AKP’nin en büyük iddialarından biri Türkiye’de 90’larla özdeş görülen uzun savaş günlerine bir daha geri dönülmemesiydi. AKP’nin etrafında kümelenen muhafazakâr ve liberal çevreler 28 Şubat’ı savaş atmosferinin ve güvenlik devletinin bir parçası olarak görüyordu. İslamcı siyasete karşı mevzilenmenin beka söylemiyle kesiştiğinin farkındaydılar. O nedenle de AKP iktidara gelir gelmez AB rüzgârıyla 90’ların güvenlik devletini dönüştürme arayışına girdiler. Bu dönüşüm, AKP’nin İslamcı otoriter iktidar stratejisinin bel kemiğini oluşturdu. Önce “askeri vesayet” tartışmasıyla demokratikleşme “sivilleşmeye” indirgendi ardından da kumpas davaları geldi. Fethullahçı çeteyle yürütülen ordudaki tasfiye operasyonu esnasında sözüm ona militarizm karşıtı bir dil kullanılıyor gibiydi ama aynı tarihlerde AKP, sistemi yargı ve polis odaklı yeni bir güvenlik konseptine taşıyordu.
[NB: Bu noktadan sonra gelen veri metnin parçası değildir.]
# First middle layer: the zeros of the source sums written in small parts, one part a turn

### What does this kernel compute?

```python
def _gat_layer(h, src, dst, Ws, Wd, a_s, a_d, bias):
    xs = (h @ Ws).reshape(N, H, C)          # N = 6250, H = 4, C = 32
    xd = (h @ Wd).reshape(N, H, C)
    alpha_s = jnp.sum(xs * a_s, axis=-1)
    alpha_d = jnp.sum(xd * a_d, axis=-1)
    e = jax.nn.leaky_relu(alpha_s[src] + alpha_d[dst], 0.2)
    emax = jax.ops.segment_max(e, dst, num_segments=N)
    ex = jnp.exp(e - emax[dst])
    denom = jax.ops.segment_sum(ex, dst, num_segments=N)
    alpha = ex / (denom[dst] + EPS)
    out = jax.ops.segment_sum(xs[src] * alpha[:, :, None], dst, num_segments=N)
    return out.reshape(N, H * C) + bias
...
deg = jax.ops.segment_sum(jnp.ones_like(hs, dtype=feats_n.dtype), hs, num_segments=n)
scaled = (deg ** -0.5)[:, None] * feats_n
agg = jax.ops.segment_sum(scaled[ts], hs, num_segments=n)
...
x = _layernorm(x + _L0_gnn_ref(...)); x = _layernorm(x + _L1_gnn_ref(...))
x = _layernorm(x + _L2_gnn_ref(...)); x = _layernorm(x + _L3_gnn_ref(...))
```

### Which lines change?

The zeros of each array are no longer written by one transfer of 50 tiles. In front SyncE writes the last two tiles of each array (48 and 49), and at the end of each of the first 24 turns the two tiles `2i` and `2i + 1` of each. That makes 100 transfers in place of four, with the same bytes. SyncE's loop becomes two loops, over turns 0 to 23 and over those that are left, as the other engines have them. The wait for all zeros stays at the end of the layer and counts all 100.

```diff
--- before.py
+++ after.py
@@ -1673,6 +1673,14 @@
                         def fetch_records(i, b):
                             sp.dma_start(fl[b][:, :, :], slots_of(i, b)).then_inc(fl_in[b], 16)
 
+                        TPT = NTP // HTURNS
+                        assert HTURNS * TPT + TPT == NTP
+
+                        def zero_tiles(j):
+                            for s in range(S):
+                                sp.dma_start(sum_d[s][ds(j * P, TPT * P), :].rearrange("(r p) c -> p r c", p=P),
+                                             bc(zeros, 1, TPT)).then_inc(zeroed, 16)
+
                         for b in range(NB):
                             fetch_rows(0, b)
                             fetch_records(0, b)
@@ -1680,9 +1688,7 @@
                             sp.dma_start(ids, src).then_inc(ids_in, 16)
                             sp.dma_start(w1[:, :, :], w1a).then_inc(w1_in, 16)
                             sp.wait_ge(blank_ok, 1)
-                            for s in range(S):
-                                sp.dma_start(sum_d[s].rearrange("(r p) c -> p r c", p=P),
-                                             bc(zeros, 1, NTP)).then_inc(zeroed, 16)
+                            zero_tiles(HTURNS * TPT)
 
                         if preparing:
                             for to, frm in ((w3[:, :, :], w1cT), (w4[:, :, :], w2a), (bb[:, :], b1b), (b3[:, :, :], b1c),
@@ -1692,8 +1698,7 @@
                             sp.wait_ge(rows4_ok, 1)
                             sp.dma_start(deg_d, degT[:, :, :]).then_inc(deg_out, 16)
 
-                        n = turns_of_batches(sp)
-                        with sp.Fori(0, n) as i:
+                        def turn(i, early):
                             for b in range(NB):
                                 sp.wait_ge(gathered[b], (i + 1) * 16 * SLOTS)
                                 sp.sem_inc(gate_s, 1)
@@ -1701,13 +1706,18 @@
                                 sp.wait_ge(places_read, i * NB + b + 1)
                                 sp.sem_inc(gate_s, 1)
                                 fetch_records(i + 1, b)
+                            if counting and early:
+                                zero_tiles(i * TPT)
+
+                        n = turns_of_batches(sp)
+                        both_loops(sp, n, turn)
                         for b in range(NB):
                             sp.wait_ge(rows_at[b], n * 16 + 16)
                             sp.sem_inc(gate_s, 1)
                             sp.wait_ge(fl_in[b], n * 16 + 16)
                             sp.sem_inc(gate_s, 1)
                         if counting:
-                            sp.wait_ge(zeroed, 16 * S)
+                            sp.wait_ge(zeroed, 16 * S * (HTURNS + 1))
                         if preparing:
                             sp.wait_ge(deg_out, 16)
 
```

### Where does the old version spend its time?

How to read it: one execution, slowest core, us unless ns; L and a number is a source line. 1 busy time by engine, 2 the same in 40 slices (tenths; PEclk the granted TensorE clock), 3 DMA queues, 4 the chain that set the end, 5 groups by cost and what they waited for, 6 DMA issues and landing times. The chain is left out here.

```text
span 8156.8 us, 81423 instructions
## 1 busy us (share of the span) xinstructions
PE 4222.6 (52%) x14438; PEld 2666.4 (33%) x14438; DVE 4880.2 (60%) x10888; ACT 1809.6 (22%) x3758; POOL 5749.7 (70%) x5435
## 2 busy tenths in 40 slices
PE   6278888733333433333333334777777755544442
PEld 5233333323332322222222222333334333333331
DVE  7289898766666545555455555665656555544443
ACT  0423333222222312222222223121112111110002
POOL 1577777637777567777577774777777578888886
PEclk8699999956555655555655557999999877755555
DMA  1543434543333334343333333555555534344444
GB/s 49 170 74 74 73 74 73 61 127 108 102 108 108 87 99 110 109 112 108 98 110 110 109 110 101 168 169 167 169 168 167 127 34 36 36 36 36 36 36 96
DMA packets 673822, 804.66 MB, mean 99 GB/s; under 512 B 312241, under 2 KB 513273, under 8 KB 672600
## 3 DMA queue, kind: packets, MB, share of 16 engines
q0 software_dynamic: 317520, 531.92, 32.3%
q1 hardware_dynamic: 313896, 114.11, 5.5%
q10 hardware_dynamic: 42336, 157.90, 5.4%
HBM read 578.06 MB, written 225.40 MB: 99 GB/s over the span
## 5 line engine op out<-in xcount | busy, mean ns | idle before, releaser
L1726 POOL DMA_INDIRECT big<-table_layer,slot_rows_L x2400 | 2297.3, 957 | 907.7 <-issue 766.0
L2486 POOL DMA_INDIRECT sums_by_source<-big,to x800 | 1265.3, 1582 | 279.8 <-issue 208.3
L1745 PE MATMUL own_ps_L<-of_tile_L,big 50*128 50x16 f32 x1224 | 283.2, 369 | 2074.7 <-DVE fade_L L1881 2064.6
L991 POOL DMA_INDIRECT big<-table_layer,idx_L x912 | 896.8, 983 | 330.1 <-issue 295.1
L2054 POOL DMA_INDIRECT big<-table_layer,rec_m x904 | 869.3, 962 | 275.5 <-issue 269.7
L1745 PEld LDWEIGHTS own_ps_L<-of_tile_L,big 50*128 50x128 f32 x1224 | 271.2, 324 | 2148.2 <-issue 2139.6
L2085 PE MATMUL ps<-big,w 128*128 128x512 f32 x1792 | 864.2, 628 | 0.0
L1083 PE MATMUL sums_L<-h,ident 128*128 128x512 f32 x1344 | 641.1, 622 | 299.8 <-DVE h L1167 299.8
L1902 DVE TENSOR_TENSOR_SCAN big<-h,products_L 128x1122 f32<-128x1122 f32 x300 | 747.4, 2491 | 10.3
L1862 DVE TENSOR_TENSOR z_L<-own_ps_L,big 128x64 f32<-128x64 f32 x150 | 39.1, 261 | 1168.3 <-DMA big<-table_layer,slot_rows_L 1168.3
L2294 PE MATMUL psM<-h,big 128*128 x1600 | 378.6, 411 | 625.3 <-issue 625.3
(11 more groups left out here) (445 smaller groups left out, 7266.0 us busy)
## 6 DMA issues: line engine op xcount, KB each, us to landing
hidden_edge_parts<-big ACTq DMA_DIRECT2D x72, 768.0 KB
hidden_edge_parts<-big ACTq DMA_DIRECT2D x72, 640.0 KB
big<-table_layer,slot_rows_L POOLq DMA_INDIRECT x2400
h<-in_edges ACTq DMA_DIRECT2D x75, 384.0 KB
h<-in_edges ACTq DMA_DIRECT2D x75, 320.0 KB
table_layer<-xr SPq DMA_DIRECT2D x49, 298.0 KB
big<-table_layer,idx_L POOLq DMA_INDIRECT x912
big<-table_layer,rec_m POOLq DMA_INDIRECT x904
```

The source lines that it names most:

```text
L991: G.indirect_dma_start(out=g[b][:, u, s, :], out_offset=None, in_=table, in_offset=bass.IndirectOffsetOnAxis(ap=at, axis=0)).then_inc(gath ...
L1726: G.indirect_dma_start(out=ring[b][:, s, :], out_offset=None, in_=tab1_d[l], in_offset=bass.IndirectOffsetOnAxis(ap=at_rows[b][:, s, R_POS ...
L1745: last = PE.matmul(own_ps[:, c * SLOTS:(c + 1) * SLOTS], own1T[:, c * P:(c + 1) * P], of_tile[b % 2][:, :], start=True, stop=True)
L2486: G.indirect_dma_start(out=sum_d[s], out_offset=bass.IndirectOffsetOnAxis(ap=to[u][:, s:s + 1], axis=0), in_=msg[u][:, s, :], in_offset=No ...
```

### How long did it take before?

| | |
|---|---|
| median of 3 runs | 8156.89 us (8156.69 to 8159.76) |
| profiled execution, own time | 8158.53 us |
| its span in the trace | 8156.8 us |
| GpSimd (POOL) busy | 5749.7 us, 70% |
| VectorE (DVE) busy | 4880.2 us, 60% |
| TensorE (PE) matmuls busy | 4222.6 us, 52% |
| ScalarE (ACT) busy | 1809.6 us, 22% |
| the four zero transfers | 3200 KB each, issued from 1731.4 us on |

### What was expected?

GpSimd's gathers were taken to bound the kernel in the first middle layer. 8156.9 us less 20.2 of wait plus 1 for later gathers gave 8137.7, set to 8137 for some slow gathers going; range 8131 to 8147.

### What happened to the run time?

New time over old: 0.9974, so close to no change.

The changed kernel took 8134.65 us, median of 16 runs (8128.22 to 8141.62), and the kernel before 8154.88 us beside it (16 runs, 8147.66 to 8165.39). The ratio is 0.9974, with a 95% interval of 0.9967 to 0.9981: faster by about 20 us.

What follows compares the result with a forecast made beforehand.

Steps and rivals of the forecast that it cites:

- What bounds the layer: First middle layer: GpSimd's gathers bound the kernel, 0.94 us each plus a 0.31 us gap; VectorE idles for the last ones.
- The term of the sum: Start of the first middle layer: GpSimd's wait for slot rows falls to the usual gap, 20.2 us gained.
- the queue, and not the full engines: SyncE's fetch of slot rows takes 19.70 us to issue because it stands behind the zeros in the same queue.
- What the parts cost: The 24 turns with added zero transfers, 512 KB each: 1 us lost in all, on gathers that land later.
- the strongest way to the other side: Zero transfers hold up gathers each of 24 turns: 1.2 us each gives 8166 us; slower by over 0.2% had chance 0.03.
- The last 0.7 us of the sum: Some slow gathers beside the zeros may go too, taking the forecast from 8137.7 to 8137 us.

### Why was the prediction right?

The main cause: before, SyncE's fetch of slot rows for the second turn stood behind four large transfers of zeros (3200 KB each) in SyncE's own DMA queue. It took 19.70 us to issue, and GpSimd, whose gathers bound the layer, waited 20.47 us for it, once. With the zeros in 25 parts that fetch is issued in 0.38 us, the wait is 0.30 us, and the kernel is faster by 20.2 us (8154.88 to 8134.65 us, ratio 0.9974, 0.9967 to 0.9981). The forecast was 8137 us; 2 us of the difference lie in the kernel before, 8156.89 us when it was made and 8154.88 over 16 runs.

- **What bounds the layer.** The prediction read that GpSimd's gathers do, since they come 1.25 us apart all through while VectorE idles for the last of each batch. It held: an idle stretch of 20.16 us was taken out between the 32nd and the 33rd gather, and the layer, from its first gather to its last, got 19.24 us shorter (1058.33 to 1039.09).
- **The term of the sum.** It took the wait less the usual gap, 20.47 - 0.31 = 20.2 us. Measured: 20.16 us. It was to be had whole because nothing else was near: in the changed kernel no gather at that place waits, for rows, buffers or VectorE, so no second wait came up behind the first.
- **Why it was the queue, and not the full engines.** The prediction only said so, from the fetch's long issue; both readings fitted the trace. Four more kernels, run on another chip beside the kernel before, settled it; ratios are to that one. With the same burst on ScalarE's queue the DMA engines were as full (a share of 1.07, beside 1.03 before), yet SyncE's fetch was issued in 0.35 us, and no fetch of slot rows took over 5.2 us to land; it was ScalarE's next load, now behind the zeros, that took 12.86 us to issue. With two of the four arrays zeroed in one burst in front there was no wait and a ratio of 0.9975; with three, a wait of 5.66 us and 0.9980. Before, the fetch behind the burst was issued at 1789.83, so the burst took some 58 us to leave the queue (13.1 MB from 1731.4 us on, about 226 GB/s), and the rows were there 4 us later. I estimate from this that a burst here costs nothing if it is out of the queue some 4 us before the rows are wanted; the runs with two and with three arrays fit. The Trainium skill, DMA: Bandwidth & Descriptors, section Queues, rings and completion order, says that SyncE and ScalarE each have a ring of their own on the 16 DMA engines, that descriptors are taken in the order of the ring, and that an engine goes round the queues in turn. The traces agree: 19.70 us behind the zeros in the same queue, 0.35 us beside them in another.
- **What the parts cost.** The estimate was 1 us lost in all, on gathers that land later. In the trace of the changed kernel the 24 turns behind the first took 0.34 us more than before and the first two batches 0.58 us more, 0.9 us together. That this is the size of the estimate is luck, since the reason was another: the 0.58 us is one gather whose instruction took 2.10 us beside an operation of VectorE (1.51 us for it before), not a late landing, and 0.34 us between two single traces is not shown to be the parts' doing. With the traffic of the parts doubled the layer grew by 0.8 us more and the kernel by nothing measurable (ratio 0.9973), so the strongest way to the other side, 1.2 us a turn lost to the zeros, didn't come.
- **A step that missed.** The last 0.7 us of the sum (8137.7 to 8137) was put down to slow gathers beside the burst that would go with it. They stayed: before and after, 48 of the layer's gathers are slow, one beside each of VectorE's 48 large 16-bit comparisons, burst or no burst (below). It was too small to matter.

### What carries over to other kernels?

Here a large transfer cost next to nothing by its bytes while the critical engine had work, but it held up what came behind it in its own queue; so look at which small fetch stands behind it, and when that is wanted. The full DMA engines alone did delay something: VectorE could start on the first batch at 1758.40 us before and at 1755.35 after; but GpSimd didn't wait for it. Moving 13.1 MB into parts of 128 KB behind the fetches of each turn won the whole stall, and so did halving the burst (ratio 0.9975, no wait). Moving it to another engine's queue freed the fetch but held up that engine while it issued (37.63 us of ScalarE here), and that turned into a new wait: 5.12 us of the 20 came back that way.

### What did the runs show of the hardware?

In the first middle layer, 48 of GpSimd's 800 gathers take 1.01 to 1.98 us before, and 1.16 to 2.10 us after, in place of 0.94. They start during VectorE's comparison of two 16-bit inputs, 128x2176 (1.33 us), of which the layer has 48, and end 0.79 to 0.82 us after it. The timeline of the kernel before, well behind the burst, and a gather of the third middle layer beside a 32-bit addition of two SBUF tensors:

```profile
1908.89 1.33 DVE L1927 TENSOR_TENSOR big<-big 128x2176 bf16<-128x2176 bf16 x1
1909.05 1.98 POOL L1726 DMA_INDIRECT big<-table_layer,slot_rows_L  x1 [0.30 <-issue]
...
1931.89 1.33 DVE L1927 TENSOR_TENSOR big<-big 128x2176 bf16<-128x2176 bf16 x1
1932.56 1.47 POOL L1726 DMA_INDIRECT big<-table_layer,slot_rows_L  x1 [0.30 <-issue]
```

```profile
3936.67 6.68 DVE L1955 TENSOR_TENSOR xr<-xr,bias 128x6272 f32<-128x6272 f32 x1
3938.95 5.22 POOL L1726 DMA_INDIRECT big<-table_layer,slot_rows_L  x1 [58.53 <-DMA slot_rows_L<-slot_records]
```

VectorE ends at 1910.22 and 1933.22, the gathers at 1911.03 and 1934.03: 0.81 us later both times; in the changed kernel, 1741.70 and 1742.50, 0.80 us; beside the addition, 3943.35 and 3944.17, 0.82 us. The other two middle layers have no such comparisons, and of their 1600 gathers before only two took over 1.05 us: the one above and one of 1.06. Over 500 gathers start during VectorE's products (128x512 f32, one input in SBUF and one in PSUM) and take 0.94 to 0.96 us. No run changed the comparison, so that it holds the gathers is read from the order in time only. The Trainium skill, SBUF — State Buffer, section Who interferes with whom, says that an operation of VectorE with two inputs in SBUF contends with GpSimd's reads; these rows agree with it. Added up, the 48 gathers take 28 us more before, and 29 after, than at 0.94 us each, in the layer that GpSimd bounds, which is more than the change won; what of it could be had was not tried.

“Çözüm süreci” aşamasında AKP devletin ideolojik aygıtlarını kendine bağlarken, güvenlik unsurları içindeki ve birbiri arasındaki iktidar mücadelesi kızıştı. Aynı dönemde yargıdan üniversiteye kadar her alanda benzer bir kavga göze çarpıyordu. AKP 2014’ten itibaren iç güvenlik alanında üst üste hamleler yaparak kontrolü tamamen eline geçirme arayışına girdi. Daha önce “sivilleşme” diyerek iktidarı alkışlayanlar ise Türkiye “muhaberat devleti” mi oluyor tartışmasına başladı. İktidar bir yandan valilere yeni yetkiler tanıyor, polis ve jandarmanın yetkilerini arttırıyordu. Kürtlerin tüm gelecek planlarını Suriye üzerine kurması ise AKP’nin elini kuvvetlendiriyordu.
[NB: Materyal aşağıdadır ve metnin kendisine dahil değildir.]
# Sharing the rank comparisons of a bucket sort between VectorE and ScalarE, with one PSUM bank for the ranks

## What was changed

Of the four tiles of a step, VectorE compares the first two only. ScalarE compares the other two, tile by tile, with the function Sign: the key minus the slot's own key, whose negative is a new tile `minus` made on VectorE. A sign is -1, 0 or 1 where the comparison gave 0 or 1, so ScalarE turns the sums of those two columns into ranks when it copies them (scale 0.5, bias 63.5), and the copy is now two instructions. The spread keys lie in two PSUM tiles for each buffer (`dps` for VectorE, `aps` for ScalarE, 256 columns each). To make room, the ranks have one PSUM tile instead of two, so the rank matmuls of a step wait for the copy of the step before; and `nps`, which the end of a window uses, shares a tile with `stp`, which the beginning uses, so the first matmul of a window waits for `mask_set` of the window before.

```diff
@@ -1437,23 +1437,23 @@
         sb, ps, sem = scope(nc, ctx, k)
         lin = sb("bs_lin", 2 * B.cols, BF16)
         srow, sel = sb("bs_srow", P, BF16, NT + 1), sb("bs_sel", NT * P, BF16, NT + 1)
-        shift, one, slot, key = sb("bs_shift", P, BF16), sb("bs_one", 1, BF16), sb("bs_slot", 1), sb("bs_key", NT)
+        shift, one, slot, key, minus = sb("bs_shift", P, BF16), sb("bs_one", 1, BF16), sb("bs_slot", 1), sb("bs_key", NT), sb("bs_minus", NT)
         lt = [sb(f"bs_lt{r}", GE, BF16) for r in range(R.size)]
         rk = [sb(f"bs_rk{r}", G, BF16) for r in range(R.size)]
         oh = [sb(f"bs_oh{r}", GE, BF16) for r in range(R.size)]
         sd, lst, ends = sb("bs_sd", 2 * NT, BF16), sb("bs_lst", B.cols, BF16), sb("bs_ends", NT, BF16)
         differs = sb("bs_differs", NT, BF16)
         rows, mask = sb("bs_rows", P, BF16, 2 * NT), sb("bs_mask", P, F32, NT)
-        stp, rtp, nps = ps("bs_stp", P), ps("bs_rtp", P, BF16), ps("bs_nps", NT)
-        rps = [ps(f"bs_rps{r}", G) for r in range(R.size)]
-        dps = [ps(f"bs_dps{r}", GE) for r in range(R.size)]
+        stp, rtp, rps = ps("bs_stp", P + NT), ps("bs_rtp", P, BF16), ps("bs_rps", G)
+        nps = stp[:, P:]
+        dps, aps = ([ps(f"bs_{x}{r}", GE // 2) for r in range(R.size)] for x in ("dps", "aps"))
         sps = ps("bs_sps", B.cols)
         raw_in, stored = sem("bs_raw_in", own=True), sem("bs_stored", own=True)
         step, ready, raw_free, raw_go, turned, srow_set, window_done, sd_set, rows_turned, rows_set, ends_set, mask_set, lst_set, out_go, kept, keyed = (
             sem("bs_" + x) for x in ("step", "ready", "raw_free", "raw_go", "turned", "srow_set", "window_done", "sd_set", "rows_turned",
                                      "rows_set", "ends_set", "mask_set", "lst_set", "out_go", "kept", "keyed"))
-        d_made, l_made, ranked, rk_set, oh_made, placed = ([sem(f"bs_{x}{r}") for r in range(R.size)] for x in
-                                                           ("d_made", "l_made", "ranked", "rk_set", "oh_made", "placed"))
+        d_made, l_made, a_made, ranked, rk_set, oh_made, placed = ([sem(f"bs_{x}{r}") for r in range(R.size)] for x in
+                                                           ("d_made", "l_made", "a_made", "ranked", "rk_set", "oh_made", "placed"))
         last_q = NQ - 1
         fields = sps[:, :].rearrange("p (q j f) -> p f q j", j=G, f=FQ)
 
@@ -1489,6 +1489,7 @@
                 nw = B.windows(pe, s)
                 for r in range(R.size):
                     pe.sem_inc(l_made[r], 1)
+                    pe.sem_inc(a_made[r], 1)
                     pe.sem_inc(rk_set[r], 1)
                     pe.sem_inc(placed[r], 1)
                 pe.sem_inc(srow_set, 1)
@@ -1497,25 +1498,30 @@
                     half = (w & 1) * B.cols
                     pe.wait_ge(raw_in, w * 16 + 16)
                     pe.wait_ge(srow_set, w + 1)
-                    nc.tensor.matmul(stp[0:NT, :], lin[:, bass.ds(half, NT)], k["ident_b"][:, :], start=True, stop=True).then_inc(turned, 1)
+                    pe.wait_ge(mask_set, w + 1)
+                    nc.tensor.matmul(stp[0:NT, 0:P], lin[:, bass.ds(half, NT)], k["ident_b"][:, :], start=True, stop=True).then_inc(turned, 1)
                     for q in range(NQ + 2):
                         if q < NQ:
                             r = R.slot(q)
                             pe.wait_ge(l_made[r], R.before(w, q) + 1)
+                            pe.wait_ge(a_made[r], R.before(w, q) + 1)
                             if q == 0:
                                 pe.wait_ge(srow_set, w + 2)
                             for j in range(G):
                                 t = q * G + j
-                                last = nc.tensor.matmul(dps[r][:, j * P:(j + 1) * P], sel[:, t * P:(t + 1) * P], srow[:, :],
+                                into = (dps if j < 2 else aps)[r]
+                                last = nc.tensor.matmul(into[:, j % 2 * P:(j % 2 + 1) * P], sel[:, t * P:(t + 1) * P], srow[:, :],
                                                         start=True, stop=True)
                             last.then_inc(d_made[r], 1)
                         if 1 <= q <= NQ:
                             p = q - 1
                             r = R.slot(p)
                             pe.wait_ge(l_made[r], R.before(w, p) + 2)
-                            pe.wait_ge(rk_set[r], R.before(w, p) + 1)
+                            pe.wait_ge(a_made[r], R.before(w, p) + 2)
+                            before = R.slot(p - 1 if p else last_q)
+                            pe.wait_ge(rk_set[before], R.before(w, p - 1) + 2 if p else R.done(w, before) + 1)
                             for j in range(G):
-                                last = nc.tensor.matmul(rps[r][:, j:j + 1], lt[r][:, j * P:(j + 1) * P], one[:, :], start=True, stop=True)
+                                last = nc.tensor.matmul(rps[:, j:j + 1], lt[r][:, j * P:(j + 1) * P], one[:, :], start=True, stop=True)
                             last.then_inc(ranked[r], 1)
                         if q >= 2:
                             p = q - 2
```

15 Temmuz darbe girişimi sonrasında devletin dönüşümünde yeni bir aşamaya gelindi. Fethullahçı çetenin ordu ve polisten ayıklanması esnasında AKP kumpas davası mağdurlarına göz kırparken tüm güvenlik aygıtlarını kendine bağlamak için yeni bir strateji kurdu. AKP-MHP ortaklığı ve Saray rejiminin inşasında bu strateji hayati bir rol oynadı.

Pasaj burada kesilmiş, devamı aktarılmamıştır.